SOMMARIO: 1. LA LIBERTÀ DI PENSIERO NEL PARADIGMA COSTITUZIONALE. – 2. IL RUOLO SELETTIVO DEGLI ALGORITMI: UNA CENSURA INVISIBILE? – 3. DIRITTO E PIATTAFORME: I LIMITI DELLA REGOLAZIONE PRIVATA. – 4. REGOLAZIONE EUROPEA E TENSIONI COSTITUZIONALI.

1. LA LIBERTÀ DI PENSIERO NEL PARADIGMA COSTITUZIONALE
La libertà di manifestazione del pensiero, sancita dall’articolo 21 della Costituzione Italiana, costituisce un presidio imprescindibile dell’ordine democratico e del principio personalista che ne informa l’architettura normativa complessiva. Essa si configura non soltanto come una libertà negativa, nel senso di assenza di interferenze da parte dei pubblici poteri, ma altresì come una libertà positiva, espressione di un diritto attivo a comunicare e a ricevere informazioni, opinioni, idee e convinzioni in modo libero, pluralistico e non discriminatorio. La dottrina e la giurisprudenza costituzionale hanno a più riprese sottolineato la dimensione bifronte di tale libertà[1], la quale si articola, da un lato, nella libertà individuale di esternare il proprio pensiero in qualsiasi forma e mezzo e, dall’altro, nel diritto collettivo della società a fruire di un dibattito pubblico aperto, inclusivo e informato, fondamento essenziale della partecipazione democratica.

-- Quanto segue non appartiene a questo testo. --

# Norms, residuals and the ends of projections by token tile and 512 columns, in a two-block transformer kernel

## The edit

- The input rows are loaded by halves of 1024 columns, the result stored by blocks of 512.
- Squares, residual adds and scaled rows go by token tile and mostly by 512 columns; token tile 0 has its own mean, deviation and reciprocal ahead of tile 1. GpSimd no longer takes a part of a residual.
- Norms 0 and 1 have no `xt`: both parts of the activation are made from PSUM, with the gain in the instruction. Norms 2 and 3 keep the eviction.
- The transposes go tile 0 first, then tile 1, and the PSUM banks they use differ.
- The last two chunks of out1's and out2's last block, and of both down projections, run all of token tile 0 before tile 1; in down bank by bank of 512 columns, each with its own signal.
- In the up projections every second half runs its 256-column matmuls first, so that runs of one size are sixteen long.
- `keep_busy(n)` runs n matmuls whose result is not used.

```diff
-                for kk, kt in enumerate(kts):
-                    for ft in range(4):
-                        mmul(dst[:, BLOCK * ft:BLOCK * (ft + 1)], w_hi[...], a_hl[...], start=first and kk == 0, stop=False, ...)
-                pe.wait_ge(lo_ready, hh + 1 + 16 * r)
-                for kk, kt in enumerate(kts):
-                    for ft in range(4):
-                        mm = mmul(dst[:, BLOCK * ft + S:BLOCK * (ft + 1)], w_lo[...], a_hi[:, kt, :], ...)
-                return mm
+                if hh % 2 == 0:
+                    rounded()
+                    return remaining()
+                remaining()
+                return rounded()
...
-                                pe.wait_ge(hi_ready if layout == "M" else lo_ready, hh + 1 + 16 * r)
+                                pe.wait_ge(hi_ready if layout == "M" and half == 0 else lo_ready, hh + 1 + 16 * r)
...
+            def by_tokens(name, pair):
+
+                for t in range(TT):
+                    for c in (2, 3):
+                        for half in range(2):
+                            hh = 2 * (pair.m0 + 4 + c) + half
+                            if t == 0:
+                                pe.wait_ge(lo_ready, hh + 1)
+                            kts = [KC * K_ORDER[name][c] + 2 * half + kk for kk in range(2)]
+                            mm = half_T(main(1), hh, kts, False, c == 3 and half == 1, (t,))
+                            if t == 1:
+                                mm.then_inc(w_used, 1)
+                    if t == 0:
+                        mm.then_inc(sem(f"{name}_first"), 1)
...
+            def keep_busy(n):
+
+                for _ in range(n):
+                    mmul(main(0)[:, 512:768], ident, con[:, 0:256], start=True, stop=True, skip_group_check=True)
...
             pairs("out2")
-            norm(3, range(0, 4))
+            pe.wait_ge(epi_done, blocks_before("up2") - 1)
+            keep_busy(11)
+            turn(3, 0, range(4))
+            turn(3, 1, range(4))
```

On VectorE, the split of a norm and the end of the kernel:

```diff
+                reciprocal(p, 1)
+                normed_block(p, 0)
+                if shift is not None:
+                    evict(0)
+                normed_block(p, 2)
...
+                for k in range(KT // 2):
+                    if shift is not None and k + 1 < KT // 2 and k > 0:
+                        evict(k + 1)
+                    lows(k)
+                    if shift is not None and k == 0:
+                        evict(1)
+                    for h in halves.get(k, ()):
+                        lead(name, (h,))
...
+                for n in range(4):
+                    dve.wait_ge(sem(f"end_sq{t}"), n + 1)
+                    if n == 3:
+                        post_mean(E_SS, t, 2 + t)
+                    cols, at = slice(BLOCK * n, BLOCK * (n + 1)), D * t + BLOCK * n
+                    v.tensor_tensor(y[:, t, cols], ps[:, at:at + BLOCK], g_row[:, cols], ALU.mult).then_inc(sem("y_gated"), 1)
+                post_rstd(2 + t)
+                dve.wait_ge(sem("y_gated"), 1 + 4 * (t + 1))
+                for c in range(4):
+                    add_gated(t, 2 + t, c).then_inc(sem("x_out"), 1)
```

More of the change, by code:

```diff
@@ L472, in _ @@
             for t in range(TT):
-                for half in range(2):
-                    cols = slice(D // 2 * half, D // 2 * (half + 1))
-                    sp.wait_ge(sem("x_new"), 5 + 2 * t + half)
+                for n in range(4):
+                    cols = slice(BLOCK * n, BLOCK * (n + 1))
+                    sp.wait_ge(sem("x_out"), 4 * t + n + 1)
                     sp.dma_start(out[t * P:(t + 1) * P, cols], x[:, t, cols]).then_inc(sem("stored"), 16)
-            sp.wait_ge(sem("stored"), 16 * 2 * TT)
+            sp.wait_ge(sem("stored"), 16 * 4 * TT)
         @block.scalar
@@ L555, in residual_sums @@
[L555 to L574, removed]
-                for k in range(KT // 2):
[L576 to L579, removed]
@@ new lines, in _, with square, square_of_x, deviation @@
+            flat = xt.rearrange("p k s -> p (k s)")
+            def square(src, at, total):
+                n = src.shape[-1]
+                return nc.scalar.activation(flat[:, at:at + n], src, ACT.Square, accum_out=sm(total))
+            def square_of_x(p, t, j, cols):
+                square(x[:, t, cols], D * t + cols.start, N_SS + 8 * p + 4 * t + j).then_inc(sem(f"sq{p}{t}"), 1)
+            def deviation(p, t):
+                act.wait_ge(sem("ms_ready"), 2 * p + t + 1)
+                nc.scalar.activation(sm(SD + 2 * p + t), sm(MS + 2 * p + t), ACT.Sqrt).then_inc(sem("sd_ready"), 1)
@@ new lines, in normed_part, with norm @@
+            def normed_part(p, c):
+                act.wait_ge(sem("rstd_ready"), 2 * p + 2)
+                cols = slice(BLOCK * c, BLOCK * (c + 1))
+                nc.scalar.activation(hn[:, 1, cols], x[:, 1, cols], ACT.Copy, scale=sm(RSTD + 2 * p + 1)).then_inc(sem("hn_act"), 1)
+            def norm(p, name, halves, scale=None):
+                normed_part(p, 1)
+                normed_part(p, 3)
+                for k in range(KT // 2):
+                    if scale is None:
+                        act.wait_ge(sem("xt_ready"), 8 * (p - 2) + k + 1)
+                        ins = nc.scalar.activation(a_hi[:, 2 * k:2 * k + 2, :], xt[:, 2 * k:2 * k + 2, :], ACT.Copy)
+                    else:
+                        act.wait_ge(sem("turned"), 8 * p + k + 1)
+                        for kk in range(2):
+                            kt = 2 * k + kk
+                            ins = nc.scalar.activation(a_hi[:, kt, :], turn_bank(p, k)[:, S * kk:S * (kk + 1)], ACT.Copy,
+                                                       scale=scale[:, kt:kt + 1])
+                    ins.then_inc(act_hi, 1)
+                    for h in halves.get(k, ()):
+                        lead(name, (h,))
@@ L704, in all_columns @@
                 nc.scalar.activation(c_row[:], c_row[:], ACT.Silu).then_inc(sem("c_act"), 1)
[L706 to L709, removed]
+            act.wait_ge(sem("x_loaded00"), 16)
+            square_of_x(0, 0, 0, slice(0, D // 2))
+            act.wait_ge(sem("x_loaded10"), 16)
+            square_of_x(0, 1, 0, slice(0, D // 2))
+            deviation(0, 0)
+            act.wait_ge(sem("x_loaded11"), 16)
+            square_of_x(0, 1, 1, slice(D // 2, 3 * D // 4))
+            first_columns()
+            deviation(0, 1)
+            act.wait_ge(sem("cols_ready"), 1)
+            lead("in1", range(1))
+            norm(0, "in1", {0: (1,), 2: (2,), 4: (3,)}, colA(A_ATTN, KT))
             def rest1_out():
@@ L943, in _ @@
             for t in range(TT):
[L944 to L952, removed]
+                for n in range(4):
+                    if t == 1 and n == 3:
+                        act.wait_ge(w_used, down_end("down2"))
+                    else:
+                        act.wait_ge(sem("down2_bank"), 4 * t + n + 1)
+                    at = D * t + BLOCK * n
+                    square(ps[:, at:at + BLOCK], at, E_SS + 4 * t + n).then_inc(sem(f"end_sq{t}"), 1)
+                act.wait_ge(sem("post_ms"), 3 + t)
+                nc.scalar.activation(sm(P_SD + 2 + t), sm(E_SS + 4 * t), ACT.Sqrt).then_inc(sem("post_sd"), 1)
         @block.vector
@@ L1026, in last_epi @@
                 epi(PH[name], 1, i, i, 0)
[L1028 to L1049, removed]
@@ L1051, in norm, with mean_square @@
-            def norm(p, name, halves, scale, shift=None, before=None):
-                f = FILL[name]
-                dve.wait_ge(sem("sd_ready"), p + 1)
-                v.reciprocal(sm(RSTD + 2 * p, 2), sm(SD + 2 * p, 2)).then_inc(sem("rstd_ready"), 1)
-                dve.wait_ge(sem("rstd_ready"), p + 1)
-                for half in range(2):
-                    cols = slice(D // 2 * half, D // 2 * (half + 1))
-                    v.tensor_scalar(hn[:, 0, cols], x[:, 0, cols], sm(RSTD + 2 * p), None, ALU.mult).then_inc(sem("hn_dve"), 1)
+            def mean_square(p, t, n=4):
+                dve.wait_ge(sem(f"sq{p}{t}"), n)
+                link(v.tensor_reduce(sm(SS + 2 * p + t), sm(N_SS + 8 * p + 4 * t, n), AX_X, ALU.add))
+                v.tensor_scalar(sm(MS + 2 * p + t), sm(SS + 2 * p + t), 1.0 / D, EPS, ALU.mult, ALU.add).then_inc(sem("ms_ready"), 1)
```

In tale prospettiva, la libertà di espressione non può essere intesa in senso meramente formalistico, come semplice diritto a “non essere censurati” da parte dello Stato, ma deve essere reinterpretata alla luce dei mutamenti intervenuti nel contesto mediatico contemporaneo, in cui nuovi attori, prevalentemente privati e transnazionali, si sono inseriti come gestori delle infrastrutture digitali di comunicazione e come arbitri de facto della visibilità e della circolazione dei contenuti. La Corte costituzionale ha evidenziato a più riprese come la libertà di espressione rappresenta condizione imprescindibile per il pieno sviluppo della persona e per la partecipazione consapevole alla vita democratica[2], enunciando una lettura dinamica del diritto in questione che impone, pertanto, di considerare anche le forme indirette o sistemiche di compressione del dibattito pubblico, specie quando esse provengano da soggetti dotati di capacità tecniche e posizionali tali da incidere significativamente sull’ecosistema informativo.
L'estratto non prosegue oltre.